Share your dilemmas and get honest opinions from other Mumsnetters.

To say no to request to clean his house?

881 replies

Rose789 · 03/10/2020 01:32

I feel like a bitch and I’m awake at 1am worrying about it.
My brother and sil have 3 kids. Between ages of 4-10 (so all in school)
Brother works full time sil works part time (3 days a week)
Kids spend every Saturday night at their grandparents house.
Sil has been signed off for work for depression and is struggling and finding it difficult to get the motivation to do anything.
I text sil and told her if she ever needed any support or someone to listen I’m here for her.
Spoke to my brother told him if there was anything I can do to help let me know e.g if they wanted me to have the kids overnight or if they got stuck with the school run.

He’s messaged today saying what would be the most helpful is if I could go round and clean the house as it’s a bomb site and sil isn’t doing any housework and he hasn’t got time with kids.
I’ve said no for several reasons

  1. I have my own house to clean. Yes it’s hard trying to clean around kids I understand that. But that’s the same for everyone. The oldest 2 are more then old enough to start helping in the house but they have no chores at all. They will eat sweets and just drop the wrapper on the floor. Have a drink and the cup just gets put anywhere.

  2. My dad has a lot of health issues. As a result I spend at least one day and one evening a week cleaning his house doing his washing making meals, getting shopping. My brother occasionally visits and doesn’t help at all.

  3. I was ill at the start of the year and spent a lot of time in hospital. Dh managed to clean the house, look after the kids and visit me, and work full time. Brother and sil picked up dd from school on one day. No other help- or offers to help.

  4. the kids are at their grandparents every single Saturday night. Blitz the place when they are gone if you can’t do it when they are there.
    I would kill for a night off every single week.
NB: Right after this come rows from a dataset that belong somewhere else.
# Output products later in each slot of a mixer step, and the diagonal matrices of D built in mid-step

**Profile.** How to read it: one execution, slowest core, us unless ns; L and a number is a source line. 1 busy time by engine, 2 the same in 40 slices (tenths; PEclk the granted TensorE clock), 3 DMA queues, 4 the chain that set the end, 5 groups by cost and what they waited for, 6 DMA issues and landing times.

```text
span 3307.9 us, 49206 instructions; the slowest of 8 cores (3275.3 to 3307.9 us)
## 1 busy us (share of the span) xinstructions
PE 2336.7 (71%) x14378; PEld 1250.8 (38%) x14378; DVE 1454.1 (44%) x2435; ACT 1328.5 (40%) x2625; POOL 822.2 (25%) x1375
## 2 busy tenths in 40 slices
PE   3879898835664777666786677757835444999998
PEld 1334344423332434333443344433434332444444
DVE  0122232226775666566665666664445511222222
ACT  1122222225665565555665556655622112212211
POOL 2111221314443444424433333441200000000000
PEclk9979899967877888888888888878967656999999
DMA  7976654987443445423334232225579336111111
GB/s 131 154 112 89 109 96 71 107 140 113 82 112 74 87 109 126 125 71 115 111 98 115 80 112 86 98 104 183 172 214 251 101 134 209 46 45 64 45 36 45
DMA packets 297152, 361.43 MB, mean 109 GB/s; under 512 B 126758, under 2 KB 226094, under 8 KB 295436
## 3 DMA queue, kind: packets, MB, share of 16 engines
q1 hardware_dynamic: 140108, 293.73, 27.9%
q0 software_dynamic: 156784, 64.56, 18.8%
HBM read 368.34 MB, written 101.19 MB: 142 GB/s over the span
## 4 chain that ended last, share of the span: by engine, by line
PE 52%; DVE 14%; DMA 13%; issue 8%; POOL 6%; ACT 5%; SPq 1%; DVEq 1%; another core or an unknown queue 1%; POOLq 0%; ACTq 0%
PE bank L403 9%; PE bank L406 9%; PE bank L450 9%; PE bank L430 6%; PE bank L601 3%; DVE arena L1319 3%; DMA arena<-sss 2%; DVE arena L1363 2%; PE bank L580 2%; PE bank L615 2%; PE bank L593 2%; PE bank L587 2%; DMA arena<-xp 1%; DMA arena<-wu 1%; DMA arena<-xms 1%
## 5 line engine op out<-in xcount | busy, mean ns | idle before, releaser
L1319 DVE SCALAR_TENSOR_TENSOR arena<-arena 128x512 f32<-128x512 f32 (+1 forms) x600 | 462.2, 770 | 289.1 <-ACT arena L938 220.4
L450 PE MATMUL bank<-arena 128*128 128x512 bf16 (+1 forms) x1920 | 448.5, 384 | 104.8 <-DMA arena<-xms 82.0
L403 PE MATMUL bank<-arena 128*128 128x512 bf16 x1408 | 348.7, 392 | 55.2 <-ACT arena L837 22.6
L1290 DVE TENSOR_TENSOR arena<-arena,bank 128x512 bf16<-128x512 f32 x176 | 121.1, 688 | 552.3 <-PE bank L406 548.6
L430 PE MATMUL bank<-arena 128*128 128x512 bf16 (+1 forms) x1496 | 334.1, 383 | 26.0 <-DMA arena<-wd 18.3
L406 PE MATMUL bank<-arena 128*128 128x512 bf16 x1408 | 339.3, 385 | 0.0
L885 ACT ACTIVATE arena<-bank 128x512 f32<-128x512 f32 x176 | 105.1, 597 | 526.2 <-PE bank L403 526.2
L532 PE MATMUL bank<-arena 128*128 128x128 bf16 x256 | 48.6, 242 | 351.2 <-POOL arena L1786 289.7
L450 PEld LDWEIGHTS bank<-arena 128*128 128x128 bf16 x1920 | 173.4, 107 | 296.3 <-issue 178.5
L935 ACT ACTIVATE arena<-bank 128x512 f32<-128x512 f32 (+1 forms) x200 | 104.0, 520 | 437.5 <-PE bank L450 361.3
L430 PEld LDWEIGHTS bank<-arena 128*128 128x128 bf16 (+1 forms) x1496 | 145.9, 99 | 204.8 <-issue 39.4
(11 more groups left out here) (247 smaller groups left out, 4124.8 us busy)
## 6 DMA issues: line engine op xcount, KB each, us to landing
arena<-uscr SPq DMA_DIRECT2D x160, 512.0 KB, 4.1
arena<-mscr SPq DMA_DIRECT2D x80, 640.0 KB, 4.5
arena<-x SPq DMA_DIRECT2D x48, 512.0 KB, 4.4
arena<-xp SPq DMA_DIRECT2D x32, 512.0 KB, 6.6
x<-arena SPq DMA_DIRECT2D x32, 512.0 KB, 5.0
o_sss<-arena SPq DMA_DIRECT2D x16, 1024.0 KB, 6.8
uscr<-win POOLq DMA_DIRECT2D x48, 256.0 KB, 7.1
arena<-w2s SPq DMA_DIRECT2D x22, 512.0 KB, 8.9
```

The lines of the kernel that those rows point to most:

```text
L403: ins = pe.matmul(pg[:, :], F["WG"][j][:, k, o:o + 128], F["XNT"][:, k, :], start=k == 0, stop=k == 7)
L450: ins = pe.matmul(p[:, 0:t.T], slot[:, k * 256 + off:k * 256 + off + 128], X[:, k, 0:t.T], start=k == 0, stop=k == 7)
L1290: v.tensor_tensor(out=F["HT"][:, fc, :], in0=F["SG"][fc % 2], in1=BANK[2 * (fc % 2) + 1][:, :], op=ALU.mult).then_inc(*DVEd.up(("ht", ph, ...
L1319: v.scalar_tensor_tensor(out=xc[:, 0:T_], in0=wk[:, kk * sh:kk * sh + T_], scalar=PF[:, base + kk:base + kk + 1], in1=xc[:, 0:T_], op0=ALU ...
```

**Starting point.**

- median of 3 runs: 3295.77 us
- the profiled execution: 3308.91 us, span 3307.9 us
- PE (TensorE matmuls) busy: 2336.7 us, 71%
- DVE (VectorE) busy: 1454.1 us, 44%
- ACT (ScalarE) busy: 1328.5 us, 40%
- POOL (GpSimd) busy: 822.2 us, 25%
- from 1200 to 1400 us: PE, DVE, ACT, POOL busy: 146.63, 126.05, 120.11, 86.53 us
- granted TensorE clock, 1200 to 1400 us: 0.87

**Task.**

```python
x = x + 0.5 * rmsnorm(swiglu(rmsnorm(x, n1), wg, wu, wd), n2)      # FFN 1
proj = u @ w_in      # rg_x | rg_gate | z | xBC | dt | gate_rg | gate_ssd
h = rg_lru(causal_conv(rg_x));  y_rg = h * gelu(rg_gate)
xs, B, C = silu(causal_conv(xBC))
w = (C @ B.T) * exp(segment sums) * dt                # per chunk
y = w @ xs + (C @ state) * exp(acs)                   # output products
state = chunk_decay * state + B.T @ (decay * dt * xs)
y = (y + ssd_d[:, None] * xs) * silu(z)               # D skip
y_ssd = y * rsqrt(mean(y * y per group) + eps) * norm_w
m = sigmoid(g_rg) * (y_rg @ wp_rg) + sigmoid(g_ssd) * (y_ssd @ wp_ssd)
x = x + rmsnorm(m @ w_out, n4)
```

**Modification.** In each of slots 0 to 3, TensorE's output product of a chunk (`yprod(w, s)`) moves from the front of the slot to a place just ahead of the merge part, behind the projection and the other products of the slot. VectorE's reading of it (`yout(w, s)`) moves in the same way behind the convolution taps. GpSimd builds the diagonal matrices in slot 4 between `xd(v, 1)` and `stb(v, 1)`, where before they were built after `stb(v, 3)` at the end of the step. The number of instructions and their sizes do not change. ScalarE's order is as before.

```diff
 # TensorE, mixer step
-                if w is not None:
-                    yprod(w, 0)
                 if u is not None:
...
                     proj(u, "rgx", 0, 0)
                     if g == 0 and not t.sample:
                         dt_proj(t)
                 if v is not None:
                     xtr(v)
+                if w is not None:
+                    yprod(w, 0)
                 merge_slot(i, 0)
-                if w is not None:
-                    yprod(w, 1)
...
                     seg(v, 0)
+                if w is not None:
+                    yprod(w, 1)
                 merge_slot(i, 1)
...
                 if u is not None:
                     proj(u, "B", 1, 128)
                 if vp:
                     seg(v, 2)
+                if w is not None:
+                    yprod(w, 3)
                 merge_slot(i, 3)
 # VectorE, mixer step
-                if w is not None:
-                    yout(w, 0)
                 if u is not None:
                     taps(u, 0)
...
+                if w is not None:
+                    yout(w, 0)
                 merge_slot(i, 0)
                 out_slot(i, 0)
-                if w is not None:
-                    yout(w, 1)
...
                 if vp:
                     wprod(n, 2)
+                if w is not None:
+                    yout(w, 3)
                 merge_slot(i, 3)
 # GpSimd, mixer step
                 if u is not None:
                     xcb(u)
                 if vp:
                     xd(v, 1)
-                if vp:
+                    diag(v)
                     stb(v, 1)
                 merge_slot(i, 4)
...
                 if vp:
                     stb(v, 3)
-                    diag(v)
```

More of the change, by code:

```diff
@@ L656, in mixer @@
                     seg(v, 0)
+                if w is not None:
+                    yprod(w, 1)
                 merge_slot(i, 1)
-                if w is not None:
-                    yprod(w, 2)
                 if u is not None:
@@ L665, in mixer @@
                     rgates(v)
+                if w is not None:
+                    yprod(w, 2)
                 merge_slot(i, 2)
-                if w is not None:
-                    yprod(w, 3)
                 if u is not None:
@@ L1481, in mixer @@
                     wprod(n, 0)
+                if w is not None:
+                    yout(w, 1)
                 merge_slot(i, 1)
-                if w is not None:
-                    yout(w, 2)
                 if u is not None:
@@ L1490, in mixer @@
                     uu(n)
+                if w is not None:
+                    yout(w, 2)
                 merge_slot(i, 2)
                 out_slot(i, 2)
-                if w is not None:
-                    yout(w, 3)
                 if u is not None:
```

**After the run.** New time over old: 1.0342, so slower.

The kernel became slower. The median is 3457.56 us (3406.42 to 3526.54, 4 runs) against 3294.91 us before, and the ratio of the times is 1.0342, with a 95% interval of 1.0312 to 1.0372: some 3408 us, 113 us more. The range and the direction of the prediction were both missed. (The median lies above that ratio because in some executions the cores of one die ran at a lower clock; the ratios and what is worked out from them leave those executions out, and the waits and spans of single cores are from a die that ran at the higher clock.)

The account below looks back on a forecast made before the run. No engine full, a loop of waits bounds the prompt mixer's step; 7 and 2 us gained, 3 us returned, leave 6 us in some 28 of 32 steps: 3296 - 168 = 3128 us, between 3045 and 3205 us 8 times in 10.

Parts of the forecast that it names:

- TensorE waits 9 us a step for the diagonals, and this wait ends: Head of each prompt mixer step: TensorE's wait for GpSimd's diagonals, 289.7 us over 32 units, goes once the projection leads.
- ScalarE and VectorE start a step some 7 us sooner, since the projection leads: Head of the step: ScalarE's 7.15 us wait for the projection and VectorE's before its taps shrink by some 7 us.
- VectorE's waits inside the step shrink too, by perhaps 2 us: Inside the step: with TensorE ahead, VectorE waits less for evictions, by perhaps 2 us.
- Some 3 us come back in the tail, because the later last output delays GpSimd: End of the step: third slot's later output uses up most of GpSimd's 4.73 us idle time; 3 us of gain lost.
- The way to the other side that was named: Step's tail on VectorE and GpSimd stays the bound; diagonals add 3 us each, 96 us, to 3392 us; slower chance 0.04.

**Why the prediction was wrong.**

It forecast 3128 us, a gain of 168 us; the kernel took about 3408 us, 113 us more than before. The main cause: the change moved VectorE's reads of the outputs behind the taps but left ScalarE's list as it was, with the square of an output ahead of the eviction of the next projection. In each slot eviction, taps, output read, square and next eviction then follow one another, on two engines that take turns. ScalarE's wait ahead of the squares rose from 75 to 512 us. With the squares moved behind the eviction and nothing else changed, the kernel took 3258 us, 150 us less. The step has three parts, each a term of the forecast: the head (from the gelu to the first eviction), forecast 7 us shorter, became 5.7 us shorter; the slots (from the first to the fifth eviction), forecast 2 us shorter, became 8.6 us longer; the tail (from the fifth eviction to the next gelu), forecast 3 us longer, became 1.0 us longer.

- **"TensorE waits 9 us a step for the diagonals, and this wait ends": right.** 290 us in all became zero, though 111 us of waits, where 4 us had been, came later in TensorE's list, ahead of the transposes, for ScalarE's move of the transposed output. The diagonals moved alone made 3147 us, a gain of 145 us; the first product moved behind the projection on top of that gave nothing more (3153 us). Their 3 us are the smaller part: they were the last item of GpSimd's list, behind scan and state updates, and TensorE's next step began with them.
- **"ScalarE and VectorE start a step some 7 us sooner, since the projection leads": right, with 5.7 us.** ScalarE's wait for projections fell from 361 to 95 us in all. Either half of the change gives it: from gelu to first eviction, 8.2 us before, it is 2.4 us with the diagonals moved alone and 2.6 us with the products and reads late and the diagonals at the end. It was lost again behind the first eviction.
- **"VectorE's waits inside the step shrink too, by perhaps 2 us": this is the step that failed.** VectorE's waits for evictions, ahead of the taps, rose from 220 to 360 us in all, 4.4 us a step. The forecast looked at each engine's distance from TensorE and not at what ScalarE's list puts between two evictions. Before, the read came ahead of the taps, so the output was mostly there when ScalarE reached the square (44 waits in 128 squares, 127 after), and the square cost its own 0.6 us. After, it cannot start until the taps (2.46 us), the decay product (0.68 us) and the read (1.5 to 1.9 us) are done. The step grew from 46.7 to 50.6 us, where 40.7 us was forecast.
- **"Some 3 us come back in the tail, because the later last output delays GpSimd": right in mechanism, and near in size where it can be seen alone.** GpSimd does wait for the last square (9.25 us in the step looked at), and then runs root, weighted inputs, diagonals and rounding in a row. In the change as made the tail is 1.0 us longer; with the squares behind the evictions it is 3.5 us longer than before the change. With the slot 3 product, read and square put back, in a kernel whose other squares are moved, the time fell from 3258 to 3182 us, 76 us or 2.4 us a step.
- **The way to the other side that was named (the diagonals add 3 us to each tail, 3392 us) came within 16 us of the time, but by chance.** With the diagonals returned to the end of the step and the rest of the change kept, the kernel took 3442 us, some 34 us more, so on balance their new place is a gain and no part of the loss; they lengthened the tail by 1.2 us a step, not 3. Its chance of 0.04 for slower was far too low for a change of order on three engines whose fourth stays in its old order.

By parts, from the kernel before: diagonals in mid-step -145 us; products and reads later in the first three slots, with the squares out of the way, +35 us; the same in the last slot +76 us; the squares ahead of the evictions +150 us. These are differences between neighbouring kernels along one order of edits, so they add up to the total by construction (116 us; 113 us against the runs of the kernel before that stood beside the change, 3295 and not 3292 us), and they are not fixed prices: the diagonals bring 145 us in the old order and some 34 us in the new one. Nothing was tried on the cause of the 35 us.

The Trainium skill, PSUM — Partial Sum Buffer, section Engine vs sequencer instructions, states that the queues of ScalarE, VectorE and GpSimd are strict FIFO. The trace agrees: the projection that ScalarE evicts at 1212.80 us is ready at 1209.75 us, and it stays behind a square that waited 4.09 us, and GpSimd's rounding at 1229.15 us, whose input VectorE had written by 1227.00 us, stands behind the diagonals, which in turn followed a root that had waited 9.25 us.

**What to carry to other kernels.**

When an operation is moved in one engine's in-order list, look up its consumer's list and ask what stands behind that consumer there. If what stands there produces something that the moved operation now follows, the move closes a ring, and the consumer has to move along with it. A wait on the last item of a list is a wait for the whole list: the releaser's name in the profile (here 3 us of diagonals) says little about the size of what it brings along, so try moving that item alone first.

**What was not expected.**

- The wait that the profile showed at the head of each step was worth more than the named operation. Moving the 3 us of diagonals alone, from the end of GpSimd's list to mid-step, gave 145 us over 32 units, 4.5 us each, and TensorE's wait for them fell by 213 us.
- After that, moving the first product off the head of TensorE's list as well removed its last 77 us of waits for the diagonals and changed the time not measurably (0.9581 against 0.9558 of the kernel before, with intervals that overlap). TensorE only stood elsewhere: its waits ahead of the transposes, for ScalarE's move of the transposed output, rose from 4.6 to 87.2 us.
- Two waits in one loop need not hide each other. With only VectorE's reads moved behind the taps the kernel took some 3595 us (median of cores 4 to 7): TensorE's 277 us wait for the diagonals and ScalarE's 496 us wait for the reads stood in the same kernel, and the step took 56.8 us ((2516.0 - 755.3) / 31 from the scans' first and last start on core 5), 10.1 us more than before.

I know my reasons are valid. But I do also feel awful for sil I have been in a similar position where everything was just too much of an effort even getting out of bed. While the mess and dishes and washing piled up around me. It’s an awful place to be and it might help her if the house is clean and tidy and she doesn’t need to worry about it. But she has a husband who is just as capable as she is at stepping up and doing the cleaning.
I’m such a people pleaser I’m really struggling to stick to my guns and refuse to help.
I’m not being unreasonable am I?

OP posts:
KimMarie34 · 05/10/2020 13:28

Don't feel bad for turning this down - I offer 'help' a lot when I've had friends or family in similar situations, but I'd never for a minute expect for someone to ask me to clean their house. Nor would I agree to it. I think if you did it for them once they'd probably ask you again.

I've not read the whole thread and I think it's been mentioned already, but it's more appropriate for you to offer to have the kids to give them the time to clean themselves instead.

MilkOfThePuppy · 05/10/2020 13:42

Well, you've helped clean, now. I wouldn't be doing it again. If he'd rather get drunk and play than do some cleaning, I guess living in a bomb site must not be so bad, so they can continue to do so until his housekeeper wife is sufficiently recovered.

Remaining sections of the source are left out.